I love your posts Amanda! Thank you for writing them. My favorite part was when Jonny called you at the end of your race! I've been considering a half marathon but am scared. After reading about how it made you feel it makes me want to be more serious about it.
You are so great. Thank you for sharing your life through your blog!
Oh, I know how you feel about asking babysitters, I get anxiety every time. I didn't want to ruin any plans they might have (as if they couldn't tell me they already have plans), and then Matt's like, what else is a 12 year old going to do on a Friday night? True. Plus, I think they like the money so I feel a little better. Now I'm addicted :)
Bored to tears? Yeah right! More like tears streaming because I love you so much and am so proud of you. You are amazing, Amanda! And I can't wait to see you in less than a month!!!! :)

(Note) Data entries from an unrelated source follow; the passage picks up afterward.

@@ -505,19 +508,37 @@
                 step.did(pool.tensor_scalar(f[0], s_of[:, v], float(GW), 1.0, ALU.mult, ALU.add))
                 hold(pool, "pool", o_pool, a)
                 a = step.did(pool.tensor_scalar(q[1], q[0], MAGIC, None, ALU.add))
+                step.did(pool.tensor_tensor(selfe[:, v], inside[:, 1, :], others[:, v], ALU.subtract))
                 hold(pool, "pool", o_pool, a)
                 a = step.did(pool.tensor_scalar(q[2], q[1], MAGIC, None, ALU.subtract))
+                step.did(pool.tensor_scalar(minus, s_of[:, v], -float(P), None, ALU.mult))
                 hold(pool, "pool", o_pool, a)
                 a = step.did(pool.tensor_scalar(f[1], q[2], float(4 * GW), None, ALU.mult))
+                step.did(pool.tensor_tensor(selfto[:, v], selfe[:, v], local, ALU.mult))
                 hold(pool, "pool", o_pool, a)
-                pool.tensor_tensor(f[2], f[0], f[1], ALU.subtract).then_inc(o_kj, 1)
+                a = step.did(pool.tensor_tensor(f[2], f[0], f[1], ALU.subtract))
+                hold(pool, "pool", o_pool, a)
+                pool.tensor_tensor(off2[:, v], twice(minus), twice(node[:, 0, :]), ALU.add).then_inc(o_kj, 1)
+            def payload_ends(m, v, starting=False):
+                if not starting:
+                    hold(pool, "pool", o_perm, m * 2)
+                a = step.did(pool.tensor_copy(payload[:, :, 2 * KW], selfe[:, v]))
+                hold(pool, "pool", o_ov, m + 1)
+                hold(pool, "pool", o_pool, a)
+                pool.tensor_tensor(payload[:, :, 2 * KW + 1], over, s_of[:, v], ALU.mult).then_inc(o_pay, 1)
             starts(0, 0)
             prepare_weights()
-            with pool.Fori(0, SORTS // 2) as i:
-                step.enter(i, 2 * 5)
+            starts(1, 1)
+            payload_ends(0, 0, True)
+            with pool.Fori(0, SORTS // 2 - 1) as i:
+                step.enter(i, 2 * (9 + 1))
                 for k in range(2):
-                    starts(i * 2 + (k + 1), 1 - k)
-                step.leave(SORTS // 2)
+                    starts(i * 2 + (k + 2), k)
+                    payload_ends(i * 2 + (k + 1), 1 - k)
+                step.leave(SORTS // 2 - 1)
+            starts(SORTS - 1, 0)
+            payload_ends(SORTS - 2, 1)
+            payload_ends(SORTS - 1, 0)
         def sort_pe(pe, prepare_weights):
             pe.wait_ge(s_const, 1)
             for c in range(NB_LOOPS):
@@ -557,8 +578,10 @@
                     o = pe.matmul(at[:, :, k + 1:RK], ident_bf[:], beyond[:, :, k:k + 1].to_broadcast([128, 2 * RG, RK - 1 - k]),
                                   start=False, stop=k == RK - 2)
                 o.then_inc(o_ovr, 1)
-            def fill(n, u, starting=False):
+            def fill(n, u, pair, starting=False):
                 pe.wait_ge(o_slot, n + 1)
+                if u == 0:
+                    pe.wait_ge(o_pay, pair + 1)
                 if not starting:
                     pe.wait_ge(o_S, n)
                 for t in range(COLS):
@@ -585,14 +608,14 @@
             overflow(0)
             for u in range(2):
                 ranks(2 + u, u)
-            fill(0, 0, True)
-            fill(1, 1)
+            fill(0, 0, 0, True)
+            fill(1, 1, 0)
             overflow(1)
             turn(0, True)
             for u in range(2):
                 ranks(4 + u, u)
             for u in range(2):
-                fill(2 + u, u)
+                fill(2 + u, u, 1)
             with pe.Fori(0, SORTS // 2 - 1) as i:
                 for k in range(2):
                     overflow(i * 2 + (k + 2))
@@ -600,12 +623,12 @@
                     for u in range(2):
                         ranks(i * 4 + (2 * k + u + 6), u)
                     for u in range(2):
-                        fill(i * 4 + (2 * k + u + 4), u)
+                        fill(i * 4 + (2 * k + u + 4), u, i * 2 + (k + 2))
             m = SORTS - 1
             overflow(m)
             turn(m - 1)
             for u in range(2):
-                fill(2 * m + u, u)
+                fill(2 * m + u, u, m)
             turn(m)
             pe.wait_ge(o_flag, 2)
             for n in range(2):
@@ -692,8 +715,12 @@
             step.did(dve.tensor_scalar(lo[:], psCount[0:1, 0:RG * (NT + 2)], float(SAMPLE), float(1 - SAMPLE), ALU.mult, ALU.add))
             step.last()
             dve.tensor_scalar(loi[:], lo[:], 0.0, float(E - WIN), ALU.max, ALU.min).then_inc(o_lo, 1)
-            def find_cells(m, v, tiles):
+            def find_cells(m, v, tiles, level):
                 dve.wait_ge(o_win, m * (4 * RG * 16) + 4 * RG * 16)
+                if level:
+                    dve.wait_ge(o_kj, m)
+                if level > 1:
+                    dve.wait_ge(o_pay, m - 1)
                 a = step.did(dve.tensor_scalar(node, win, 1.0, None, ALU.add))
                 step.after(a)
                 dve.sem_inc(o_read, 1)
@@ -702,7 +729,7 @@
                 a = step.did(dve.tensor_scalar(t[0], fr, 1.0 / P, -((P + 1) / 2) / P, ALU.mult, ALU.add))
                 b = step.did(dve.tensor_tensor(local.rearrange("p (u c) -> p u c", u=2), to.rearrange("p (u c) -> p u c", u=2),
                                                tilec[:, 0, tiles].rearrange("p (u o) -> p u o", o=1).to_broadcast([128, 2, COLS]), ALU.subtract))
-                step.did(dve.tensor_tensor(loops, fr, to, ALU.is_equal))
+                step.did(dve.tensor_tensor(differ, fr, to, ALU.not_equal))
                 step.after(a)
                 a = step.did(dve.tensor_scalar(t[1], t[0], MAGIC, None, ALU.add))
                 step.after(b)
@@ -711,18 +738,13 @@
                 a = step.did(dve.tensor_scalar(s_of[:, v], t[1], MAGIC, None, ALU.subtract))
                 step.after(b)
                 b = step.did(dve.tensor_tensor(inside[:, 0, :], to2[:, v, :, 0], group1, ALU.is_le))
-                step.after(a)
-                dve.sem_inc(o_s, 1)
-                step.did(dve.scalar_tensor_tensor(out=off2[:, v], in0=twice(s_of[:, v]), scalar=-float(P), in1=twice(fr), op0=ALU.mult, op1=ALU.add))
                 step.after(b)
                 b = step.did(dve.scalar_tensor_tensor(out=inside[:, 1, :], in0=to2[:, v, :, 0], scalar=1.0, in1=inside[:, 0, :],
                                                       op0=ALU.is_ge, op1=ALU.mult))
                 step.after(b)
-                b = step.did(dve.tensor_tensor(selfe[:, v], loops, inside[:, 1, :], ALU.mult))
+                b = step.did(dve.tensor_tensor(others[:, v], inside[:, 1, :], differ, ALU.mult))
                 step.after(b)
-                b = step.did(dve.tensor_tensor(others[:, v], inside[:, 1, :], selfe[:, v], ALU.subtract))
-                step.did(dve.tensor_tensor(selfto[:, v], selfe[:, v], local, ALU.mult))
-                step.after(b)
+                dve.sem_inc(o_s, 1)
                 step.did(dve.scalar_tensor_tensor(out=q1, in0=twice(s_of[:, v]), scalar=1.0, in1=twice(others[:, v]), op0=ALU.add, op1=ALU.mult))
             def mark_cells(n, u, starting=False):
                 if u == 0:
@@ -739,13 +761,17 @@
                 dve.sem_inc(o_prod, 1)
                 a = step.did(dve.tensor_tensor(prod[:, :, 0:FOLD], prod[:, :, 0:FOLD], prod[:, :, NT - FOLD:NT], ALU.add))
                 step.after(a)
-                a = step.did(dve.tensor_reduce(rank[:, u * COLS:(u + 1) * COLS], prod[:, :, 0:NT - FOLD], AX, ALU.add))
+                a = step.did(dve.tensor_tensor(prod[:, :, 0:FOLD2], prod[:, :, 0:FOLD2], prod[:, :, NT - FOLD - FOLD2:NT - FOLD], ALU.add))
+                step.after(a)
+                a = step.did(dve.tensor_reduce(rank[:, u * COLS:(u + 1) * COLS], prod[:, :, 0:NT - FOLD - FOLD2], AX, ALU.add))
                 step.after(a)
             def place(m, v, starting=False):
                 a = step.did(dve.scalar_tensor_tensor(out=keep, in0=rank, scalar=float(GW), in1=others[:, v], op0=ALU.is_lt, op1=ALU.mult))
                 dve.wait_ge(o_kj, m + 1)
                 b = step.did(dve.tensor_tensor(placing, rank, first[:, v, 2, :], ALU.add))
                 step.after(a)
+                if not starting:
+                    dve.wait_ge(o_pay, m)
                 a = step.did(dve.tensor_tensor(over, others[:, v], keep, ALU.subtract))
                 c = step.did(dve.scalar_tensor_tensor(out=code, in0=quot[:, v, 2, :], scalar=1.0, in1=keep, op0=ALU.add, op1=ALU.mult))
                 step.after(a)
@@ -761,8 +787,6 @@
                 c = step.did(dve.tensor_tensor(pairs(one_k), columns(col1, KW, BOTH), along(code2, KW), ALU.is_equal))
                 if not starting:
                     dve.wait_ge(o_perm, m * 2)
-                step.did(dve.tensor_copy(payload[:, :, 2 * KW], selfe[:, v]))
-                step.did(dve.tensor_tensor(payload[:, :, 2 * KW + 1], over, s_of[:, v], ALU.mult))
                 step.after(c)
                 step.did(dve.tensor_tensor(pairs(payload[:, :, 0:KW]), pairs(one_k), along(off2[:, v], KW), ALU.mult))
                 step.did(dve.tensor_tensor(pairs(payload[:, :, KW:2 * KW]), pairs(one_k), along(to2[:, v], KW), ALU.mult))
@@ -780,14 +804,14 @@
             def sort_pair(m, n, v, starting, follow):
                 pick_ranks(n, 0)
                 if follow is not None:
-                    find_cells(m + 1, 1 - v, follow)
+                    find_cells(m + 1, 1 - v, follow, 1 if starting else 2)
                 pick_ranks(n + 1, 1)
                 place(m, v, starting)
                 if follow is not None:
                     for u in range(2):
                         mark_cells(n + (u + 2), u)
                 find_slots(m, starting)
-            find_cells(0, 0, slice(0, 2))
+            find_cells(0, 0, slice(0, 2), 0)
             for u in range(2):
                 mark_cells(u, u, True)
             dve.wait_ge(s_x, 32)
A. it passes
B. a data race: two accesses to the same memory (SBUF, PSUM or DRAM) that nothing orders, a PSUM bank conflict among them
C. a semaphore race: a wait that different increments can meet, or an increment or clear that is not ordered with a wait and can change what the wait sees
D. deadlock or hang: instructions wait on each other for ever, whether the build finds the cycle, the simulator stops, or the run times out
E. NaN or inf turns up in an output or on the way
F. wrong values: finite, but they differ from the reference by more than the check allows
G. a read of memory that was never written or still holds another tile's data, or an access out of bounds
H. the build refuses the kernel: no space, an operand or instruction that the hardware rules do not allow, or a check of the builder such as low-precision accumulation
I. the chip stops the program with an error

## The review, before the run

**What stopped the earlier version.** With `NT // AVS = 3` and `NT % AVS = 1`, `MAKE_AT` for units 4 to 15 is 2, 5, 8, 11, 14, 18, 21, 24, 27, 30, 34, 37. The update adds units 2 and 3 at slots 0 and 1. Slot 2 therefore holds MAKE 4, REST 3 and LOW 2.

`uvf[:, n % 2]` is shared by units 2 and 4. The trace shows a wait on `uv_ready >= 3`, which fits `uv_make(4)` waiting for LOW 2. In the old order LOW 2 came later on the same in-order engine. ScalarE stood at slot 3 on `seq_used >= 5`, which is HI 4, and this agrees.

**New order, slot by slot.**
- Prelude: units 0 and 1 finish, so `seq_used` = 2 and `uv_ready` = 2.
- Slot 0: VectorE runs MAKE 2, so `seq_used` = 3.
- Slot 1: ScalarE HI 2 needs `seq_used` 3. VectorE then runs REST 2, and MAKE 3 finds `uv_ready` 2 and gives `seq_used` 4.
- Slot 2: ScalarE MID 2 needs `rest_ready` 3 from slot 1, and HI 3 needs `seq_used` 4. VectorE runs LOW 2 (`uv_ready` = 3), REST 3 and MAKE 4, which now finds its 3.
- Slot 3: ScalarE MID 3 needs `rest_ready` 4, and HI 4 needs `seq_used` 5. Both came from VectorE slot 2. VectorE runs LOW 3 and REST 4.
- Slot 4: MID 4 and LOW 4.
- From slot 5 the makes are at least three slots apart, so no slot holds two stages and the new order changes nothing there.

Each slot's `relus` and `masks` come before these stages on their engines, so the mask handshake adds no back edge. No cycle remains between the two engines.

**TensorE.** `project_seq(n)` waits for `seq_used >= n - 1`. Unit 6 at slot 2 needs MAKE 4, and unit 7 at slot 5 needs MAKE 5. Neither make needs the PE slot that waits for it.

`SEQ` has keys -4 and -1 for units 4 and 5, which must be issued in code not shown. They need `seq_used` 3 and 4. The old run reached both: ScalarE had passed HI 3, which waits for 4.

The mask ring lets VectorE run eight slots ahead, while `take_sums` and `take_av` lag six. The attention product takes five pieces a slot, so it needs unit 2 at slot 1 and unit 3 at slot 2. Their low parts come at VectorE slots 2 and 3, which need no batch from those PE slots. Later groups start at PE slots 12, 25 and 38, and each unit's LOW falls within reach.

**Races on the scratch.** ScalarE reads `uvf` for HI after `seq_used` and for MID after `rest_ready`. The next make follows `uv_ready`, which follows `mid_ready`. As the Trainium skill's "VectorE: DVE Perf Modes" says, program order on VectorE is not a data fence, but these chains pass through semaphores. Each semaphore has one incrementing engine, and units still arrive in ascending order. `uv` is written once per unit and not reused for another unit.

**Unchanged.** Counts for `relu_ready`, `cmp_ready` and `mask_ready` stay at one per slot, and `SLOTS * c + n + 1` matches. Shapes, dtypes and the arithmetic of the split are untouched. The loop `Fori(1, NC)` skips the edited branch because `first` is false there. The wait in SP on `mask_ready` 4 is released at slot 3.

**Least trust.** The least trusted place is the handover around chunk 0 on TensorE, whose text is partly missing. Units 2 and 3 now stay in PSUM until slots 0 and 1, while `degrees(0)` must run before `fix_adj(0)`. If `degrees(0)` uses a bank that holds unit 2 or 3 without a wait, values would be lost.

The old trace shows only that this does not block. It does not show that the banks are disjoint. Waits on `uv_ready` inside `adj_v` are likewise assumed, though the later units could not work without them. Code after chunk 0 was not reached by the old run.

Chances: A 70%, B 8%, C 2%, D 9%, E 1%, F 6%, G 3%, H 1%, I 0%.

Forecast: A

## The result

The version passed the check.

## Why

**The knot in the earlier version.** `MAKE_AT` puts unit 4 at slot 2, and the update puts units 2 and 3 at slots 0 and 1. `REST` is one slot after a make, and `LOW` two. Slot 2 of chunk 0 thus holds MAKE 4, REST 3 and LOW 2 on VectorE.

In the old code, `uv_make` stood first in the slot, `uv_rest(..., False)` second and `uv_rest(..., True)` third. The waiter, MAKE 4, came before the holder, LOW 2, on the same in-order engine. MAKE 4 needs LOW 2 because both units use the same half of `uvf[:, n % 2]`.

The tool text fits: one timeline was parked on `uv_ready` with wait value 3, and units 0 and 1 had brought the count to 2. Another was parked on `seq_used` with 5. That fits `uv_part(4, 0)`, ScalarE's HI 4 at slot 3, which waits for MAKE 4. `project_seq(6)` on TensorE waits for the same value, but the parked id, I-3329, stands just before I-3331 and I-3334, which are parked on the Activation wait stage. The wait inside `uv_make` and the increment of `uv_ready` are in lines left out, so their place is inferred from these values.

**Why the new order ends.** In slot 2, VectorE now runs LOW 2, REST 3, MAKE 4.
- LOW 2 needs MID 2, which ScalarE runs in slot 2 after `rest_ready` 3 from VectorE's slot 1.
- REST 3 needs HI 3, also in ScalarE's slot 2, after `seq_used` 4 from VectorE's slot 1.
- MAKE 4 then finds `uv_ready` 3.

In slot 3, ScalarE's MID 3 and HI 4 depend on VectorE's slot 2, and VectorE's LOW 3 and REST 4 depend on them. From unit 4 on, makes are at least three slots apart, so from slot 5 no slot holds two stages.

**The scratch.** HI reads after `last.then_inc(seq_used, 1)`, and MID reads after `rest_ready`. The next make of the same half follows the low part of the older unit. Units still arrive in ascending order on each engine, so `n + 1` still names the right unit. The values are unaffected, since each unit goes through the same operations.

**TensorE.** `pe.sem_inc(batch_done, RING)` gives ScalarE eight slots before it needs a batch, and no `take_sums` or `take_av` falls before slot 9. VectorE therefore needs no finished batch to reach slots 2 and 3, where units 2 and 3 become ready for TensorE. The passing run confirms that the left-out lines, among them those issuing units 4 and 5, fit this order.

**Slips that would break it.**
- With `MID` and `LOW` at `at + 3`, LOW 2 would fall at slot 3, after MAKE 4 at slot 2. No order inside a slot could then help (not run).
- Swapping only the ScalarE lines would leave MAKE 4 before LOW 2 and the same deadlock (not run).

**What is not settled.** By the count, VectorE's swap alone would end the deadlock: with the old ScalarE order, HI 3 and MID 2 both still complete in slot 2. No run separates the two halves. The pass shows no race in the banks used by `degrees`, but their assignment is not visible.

Sounds like we need a night out to the pizzeria! Let me know when you want to go!
Amanda, you really are amazing. And Jonny calling you? That was pretty amazing too. You are one cute fairy!
I love you!! You were one hot fairy, and sooo skinny. I love reading your blogs, and I do get moved to tears.....from laughing!! You are an amazing woman/mother/wife. Keep up the good work!! (that you are already doing)
Hang in there! I know this is like two weeks late. I'm always behind. It's why my Christmas cards are still sitting in my shutterfly shopping card even though they were free. Oh well. I hope the time passes quickly. I can't remember how long he will be gone for this time. We have to go to Primary's on January 27th I think. Want to come up and have lunch? Colby has to have Botox and Phenol shots for his spasticity but he has to be put under for it. He gets like 20 shots all at once. Hit me up on Facebook if you want to get together. I think we'll be down one other time in January too for a DBS adjustment if that doesn't work. The neurologist hasn't scheduled that one yet so I'm not sure of the date.
you are such a woman! i can't believe you did the half marathon, maybe someday i will be as awesome as you.
i think you should move closer to where i am, and then we could commiserate together...love you!